Кэндзабуро Оэ — дитя японской "оттепели"

       В этом году лауреатом Нобелевской премии в области литературы стал японский прозаик Кэндзабуро Оэ — второй японец, удостоенный этой награды после Ясунари Кавабата (награжден в 1968-м).
       
       Кэндзабуро Оэ родился в 1935 году на острове Сикоку. Первые свои произведения опубликовал в конце 50-х, когда был студентом и изучал французскую литературу. В 1958-м получил премию Акутагавы за повесть "Уход за скотиной". Уже в 1966-м в Японии выходит его шеститомное собрание сочинений, которое многократно переиздается в течение последующих лет. В 1962-м Оэ опубликовал роман "Опоздавшая молодежь", который надолго обеспечил ему репутацию автора, разрабатывающего "молодежную тему" и обличающего буржуазное общество. Именно поэтому в 70-е годы в "Иностранной литературе" были напечатаны два его романа: "Футбол 1860 года" (создан в 1967-м) и "Объяли меня воды до души моей..." (вышел в Японии в 1973-м). В последние годы не пишет беллетристику, заявив, что не сочинит больше ни одного романа. Выступает как критик и эссеист, автор своеобразного "дневника писателя".
       
       Оэ — первый за семь лет, кому нам впору обрадоваться, как старому знакомцу: после того, как в 1988-м Нобелевскую премию получил Иосиф Бродский, имена нобелевских лауреатов в области литературы перестали нам что-либо говорить. Впрочем, такое положение вещей соответствует духу и протоколу "Нобеля" — премия призвана выводить из безвестности тех, кто заслуживает по мнению жюри широкой славы. Трудно сказать, насколько Оэ отвечает этому правилу: на Западе публика, по-видимому, его знает, хотя вряд ли он может сравниться по популярности, скажем, с Кобо Абэ и, во всяком случае, с Юкио Мисима (и первый, и второй выдвигались на Нобелевскую премию неоднократно). Россия в этом случае не показатель: популярность Оэ в нашей стране может быть объяснена парадоксальной приверженностью русских ко всему японскому.
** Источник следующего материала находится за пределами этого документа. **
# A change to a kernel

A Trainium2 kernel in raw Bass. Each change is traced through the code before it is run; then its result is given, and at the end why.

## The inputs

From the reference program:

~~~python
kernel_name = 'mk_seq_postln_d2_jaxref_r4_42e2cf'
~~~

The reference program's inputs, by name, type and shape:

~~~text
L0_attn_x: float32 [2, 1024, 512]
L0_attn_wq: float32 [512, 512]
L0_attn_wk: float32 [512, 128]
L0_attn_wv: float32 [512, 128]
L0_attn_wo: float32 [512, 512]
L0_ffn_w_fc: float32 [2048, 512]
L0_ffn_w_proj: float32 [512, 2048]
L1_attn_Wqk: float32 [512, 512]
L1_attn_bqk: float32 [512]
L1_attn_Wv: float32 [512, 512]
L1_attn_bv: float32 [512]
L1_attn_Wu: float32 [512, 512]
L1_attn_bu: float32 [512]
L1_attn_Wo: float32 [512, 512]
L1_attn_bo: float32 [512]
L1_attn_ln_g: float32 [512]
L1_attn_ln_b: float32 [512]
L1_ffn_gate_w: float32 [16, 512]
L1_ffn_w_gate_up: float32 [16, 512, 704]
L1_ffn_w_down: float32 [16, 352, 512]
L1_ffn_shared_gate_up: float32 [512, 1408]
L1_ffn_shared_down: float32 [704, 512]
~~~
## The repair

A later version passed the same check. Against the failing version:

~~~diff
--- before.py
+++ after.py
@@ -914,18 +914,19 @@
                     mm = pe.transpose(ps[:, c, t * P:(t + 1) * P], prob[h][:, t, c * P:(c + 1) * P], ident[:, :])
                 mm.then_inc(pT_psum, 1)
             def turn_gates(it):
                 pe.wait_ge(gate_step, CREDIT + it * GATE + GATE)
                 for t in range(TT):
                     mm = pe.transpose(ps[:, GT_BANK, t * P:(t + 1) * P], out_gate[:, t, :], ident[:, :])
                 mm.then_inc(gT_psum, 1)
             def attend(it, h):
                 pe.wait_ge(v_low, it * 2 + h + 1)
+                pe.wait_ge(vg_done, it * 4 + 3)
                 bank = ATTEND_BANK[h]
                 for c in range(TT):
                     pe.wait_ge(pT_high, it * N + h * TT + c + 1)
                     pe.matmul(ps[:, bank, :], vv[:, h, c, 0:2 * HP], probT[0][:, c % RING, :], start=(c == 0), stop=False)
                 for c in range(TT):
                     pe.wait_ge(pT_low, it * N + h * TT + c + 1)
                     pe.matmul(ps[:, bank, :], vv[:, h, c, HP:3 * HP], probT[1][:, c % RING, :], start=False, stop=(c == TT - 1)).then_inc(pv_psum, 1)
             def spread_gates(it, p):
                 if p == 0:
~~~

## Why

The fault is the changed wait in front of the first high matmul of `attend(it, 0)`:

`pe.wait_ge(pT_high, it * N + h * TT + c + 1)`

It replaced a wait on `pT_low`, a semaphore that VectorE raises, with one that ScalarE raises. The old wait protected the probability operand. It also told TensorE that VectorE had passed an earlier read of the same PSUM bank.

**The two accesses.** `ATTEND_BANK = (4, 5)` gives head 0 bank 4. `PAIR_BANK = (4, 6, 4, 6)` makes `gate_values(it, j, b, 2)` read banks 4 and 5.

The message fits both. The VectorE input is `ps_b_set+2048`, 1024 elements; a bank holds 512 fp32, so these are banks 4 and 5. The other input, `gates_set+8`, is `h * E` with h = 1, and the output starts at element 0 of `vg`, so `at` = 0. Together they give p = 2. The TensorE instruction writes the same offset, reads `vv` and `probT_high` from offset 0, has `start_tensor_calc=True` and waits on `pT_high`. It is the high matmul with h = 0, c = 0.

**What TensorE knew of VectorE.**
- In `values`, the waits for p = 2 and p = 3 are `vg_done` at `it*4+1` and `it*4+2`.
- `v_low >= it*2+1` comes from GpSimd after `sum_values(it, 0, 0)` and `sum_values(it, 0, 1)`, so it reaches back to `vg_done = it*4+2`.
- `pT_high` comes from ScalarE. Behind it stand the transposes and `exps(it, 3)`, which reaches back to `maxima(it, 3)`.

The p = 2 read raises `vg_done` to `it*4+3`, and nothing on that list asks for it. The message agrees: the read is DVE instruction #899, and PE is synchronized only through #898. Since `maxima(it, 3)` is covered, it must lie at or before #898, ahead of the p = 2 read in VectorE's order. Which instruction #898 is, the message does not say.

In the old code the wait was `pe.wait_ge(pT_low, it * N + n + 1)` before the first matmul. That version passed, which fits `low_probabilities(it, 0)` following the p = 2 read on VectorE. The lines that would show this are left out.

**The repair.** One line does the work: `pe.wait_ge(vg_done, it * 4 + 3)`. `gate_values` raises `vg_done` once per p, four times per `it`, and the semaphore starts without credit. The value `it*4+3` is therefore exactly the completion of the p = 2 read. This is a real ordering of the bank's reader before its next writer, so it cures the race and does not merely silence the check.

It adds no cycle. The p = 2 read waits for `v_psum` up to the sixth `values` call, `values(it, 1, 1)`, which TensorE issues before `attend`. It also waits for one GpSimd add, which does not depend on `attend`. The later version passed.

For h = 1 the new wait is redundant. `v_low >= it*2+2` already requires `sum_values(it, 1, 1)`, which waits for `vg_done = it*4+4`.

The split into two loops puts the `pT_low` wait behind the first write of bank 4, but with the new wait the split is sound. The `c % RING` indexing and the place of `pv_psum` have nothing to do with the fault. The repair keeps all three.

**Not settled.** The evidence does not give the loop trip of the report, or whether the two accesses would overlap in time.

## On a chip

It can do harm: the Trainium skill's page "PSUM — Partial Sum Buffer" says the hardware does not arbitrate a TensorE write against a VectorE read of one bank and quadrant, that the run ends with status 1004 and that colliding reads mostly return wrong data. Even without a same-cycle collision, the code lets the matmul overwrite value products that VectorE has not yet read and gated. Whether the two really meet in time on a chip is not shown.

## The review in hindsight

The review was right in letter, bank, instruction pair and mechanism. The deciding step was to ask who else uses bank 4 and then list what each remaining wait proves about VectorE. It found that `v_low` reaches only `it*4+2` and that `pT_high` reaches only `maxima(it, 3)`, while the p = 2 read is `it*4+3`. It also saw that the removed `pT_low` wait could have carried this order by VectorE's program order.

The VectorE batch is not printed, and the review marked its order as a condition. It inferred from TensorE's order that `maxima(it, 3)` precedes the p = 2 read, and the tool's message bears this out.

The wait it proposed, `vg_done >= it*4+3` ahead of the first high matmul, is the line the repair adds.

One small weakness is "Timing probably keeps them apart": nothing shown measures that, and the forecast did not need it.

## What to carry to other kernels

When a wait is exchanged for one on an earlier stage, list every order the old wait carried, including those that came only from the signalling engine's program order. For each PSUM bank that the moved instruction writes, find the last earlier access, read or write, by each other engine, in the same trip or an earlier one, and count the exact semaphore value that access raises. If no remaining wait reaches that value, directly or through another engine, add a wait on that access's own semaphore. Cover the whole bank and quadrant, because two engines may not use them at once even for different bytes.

       В самом деле: суммарные тиражи старой японской поэзии намного превосходят количество переводов, скажем, Блейка, Китса и Уитмена вместе взятых; Тосиро Мифунэ после "Семи самураев" был популярнее в Москве, чем Николай Крючков; мы больше знаем о театре Но и Кабуки, чем о комедии дель арте; имена Акутагава и Кавабата нам едва ли не роднее фамилии Шолохов; наконец, фильм "Империя чувств", числившийся некогда по разряду "порнография", у нас теперь показывают на сеансах для школьников. Невероятно чуткий к языку Саша Соколов недаром вплетает в текст "Школы для дураков" именно японские словеса: русский стеб как нельзя более органично вбирает в себя именно японское. Наконец, русские сады больше похожи на сады камней, чем на мичуринские.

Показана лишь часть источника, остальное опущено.